Graph Dataset Builder

class mlip.data.graph_dataset_builder.BuilderMode(*values)

Available modes for GraphDatasetBuilder.

CUSTOM

Expects a flat readers dict keyed by arbitrary split names, e.g. {"split_a": reader, "split_b": reader}. Computes dataset info independently for each split, unless a preset dataset info is provided.

TRAINING

Expects a flat readers dict that must contain a "train" key, e.g. {"train": reader, "val": reader, "test": reader}. Computes dataset info only from the "train" split.

MULTI

Expects a nested readers dict keyed first by dataset name, then by split name, e.g. {"oc20": {"train": reader, "val": reader}, "omat": {"train": reader}}. Computes dataset info from each dataset’s "train" split and combines them.

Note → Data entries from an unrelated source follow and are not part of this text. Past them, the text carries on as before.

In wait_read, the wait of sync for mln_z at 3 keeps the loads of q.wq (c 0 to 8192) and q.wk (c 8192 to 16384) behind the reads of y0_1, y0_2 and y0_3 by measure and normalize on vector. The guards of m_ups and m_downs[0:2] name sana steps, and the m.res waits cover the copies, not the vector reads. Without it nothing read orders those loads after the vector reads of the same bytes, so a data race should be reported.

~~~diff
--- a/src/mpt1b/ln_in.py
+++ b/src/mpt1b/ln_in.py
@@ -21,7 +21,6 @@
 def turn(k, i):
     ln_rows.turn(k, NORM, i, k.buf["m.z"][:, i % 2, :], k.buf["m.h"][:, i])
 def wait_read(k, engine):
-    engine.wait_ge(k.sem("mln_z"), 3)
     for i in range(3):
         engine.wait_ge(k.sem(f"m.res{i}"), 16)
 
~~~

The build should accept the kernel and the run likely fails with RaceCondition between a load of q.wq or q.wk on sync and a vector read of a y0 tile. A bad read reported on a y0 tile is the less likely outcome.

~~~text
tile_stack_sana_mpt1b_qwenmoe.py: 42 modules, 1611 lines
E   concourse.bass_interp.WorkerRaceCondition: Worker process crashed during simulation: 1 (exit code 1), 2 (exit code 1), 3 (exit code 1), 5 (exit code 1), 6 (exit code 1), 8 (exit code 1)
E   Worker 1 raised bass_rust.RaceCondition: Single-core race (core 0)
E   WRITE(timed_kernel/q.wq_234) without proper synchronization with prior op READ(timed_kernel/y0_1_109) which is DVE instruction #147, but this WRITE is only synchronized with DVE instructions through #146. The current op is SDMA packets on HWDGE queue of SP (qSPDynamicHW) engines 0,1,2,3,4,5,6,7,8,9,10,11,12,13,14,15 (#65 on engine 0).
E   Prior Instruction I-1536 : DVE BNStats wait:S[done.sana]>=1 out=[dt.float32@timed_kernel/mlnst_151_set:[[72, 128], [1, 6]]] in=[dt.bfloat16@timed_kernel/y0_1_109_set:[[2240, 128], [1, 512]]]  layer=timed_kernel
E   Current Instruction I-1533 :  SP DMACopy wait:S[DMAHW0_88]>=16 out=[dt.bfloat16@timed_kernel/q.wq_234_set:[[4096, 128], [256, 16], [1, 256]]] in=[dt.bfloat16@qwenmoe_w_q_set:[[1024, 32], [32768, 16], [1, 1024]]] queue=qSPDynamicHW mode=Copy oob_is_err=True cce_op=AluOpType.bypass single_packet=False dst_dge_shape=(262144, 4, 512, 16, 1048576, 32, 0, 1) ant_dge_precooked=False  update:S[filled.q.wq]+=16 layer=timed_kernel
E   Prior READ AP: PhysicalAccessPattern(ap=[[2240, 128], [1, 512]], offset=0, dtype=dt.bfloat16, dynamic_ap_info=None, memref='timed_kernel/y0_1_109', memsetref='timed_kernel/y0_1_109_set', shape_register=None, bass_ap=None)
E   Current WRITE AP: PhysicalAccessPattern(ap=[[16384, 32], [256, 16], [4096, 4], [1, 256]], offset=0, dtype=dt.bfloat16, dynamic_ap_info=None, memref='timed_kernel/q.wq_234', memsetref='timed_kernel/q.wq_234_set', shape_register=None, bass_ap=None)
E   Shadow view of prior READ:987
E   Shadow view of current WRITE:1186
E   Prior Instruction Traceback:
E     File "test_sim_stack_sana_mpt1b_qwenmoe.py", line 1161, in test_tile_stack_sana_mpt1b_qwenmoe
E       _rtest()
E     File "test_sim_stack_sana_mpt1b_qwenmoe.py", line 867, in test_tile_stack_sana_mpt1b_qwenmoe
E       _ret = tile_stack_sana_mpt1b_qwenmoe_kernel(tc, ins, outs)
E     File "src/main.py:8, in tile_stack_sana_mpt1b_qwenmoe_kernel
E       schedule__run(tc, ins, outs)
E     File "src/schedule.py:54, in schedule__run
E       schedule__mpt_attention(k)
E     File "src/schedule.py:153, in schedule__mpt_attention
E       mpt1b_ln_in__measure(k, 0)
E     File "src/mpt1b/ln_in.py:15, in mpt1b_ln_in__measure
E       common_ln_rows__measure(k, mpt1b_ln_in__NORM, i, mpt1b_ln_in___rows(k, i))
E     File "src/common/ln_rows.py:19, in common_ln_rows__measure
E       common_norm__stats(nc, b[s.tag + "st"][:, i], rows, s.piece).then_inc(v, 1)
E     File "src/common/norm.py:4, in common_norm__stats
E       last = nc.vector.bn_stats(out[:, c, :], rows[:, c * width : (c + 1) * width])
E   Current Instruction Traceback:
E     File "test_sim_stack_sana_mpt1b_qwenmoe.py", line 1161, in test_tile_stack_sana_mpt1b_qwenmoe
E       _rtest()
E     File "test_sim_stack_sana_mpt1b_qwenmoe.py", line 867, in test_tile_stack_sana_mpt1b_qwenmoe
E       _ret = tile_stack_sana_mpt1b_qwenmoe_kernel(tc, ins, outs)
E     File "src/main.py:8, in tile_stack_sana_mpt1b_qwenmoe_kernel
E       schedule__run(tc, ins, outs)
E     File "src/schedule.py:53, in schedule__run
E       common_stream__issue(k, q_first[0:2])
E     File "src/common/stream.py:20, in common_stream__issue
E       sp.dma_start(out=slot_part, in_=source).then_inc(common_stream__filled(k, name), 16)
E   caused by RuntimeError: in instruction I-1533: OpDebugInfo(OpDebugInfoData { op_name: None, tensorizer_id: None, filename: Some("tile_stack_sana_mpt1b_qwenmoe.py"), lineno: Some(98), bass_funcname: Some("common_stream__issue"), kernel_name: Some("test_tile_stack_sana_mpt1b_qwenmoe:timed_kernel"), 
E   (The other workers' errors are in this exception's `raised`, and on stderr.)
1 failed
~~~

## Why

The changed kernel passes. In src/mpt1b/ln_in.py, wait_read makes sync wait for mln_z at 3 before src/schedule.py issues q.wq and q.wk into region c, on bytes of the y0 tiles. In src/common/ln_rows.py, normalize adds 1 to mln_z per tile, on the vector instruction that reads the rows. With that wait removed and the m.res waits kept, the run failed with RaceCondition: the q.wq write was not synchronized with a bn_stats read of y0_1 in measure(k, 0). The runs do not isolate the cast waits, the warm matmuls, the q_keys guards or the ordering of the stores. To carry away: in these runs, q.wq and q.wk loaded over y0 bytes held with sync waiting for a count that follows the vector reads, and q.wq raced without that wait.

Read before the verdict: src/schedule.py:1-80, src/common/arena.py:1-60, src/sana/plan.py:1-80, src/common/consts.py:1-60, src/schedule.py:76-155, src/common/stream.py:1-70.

If a "replay" dataset exists, it reuses a preset dataset info for that dataset.

class mlip.data.graph_dataset_builder.GraphDatasetBuilder(readers: dict[str, ChemicalSystemsReader | list[ChemicalSystemsReader]] | dict[str, dict[str, ChemicalSystemsReader | list[ChemicalSystemsReader]]], builder_config: GraphDatasetBuilderConfig, mode: BuilderMode | str = BuilderMode.TRAINING, dataset_info: DatasetInfo | None = None)

Orchestrates building multiple dataset splits using SingleGraphDatasetBuilder.

Supports three modes (see BuilderMode): CUSTOM, TRAINING, and MULTI, each differing in how dataset info is computed and how readers are organized.

__init__(readers: dict[str, ChemicalSystemsReader | list[ChemicalSystemsReader]] | dict[str, dict[str, ChemicalSystemsReader | list[ChemicalSystemsReader]]], builder_config: GraphDatasetBuilderConfig, mode: BuilderMode | str = BuilderMode.TRAINING, dataset_info: DatasetInfo | None = None)

Constructor.

Parameters:
  • readers – A flat or nested dictionary of readers keyed by split name (e.g. {"train": readers, "valid": readers}) for CUSTOM/TRAINING modes, or by dataset name then split name for MULTI mode.

  • builder_config – Configuration for graph construction, including batch size, cutoff distance, and batch dimension limits.

  • mode – The build mode. Defaults to BuilderMode.TRAINING.

  • dataset_info – An optional preset DatasetInfo. Required for MULTI mode when a "replay" dataset is present.

get_datasets(prefetch: bool = False, mesh: Mesh | None = None, systems_preprocessing: list[Callable[[list[ChemicalSystem]], list[ChemicalSystem]]] | None = None, graph_postprocessing: list[Callable[[Graph], Graph]] | None = None) dict[str, GraphDataset | PrefetchIterator]

Build all dataset splits according to the configured mode.

Parameters:
  • prefetch – Whether to wrap each dataset in a PrefetchIterator. Default is False.

  • mesh – Device mesh for data parallelism. If None and prefetch is True, a default mesh is created.

  • systems_preprocessing – Optional list of functions applied sequentially to the loaded chemical systems.

  • graph_postprocessing – Optional list of batch-level post-processing functions passed to GraphDataset.

Returns:

A dictionary mapping split names to datasets or prefetch iterators. Also sets self.dataset_info.

property dataset_info: DatasetInfo | dict[str, DatasetInfo] | None

The computed or preset DatasetInfo, or None if dataset info computation was disabled.

In CUSTOM mode with a preset DatasetInfo, the post-build value equals the preset, so it is returned immediately without requiring get_datasets() to have been called. Other modes derive the value from the graphs and still require a prior build.

Raises:

DatasetsHaveNotBeenProcessedError – If dataset info is not yet available because get_datasets() has not been called.